### Required work:
For the word "seen", count the lines in the records below that include it and give only that number.
┌──
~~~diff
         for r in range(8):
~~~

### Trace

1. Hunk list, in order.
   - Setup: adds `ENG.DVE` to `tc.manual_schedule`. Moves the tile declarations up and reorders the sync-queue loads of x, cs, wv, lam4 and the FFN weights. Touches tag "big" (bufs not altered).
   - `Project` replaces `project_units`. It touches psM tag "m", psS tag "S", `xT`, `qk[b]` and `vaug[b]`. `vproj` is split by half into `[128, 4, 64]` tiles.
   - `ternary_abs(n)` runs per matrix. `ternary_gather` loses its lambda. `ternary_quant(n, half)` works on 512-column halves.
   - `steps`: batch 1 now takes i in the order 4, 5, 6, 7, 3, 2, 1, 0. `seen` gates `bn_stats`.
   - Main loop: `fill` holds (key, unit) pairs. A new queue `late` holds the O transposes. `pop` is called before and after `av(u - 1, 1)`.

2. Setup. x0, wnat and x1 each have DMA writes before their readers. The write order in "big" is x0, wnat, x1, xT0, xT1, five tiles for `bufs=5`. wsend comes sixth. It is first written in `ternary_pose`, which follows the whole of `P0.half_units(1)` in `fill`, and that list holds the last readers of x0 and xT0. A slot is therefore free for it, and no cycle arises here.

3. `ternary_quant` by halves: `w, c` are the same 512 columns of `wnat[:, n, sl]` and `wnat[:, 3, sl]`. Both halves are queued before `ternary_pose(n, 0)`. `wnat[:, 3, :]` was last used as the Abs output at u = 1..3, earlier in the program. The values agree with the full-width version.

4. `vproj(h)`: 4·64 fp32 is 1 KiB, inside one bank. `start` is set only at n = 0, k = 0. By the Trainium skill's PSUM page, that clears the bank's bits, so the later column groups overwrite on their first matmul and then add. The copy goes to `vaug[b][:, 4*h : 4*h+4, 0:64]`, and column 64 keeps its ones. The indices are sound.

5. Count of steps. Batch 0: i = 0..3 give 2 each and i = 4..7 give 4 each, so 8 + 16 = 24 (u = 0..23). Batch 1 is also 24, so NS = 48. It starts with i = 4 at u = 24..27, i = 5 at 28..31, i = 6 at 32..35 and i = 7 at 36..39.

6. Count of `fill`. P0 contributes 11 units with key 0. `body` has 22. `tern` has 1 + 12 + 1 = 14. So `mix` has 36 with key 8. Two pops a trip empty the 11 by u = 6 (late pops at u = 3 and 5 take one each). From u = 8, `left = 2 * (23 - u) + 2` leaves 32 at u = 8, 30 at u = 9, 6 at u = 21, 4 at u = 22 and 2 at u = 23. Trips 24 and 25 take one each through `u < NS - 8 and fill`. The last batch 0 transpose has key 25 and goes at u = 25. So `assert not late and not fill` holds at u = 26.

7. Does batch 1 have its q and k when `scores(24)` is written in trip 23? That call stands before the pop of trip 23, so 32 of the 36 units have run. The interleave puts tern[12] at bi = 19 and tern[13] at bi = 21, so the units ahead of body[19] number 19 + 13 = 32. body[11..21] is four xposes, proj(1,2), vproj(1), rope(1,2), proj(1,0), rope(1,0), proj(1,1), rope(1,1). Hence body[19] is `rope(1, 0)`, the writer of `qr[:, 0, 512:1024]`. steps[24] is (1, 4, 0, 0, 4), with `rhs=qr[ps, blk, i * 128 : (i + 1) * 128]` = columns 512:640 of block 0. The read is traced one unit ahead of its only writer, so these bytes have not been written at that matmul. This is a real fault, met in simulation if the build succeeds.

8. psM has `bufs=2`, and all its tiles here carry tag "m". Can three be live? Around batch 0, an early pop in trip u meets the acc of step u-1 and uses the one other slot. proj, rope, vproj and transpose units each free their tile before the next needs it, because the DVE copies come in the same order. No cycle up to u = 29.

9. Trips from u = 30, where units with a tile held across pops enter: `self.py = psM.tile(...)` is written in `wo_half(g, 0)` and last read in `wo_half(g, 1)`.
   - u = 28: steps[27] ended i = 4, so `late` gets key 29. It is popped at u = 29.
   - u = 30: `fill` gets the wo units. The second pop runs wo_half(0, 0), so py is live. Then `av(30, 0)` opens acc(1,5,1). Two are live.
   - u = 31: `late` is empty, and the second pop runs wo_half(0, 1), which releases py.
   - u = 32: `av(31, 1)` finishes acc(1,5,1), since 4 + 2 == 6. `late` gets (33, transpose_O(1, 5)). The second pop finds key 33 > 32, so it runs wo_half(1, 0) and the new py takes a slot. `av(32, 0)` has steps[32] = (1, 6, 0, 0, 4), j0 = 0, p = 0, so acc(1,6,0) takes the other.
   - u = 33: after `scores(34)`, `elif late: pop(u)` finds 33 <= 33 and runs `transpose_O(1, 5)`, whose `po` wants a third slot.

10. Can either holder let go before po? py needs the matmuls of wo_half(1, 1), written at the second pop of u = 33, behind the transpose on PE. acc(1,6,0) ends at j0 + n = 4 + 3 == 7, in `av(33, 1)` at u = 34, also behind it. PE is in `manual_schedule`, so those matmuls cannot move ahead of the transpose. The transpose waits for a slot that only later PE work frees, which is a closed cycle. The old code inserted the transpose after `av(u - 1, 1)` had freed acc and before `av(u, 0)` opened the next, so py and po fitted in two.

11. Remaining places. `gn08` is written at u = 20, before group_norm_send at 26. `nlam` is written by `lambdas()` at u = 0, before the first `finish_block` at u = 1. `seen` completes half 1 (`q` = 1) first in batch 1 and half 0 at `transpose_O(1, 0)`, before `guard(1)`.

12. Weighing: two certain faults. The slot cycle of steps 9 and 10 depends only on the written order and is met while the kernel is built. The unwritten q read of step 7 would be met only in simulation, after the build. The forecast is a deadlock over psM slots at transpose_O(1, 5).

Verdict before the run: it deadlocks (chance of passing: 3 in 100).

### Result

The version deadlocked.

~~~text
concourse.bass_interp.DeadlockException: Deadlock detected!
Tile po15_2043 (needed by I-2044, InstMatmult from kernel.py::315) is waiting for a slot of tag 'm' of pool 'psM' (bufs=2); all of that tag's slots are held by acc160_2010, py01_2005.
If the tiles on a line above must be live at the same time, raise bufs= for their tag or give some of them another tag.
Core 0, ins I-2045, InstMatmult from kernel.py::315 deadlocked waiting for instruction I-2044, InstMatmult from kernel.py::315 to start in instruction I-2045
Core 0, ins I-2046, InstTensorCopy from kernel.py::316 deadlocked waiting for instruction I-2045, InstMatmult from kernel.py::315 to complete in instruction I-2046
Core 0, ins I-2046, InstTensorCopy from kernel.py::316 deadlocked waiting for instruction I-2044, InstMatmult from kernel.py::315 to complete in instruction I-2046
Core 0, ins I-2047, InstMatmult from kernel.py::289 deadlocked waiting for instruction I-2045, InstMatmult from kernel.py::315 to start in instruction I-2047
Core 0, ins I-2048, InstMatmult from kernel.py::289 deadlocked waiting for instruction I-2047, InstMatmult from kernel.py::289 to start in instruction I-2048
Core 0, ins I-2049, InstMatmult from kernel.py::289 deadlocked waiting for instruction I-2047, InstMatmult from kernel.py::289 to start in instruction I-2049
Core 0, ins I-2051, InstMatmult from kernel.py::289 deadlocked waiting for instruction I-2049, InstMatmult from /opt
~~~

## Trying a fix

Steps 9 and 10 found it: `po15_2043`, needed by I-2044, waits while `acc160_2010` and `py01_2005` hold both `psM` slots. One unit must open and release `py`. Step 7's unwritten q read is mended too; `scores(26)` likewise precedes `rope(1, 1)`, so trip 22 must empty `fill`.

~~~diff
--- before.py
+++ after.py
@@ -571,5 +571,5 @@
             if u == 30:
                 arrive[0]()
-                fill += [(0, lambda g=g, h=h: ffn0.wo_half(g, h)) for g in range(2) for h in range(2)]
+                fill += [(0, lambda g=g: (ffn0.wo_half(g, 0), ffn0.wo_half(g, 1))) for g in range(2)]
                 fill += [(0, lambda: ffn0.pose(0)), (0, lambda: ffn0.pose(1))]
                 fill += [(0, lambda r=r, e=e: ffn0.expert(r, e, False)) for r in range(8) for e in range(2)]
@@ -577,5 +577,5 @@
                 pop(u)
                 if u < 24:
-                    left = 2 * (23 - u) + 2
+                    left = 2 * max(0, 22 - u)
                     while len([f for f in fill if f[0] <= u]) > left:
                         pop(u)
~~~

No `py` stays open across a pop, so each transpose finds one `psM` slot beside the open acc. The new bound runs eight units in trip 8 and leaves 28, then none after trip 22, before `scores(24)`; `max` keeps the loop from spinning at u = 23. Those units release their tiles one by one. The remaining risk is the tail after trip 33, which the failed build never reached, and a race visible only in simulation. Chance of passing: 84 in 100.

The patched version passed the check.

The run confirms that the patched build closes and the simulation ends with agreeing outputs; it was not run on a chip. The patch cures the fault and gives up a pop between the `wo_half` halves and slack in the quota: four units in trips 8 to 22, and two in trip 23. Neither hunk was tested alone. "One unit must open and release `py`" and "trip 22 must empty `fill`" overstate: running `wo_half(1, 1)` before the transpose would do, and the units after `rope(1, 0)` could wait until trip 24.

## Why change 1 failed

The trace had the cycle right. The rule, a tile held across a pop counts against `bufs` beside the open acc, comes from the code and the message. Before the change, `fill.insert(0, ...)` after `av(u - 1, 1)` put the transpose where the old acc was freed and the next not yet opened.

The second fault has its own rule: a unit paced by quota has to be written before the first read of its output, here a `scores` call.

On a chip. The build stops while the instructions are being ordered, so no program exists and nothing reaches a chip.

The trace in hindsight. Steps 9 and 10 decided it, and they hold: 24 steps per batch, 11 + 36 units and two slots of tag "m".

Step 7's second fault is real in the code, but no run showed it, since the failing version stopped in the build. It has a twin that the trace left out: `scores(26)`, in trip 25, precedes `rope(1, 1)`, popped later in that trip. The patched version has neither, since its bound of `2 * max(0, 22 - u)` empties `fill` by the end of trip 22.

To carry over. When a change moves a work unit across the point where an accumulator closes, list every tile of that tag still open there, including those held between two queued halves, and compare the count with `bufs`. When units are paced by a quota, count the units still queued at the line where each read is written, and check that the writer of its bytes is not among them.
└──
### Problem solution:
2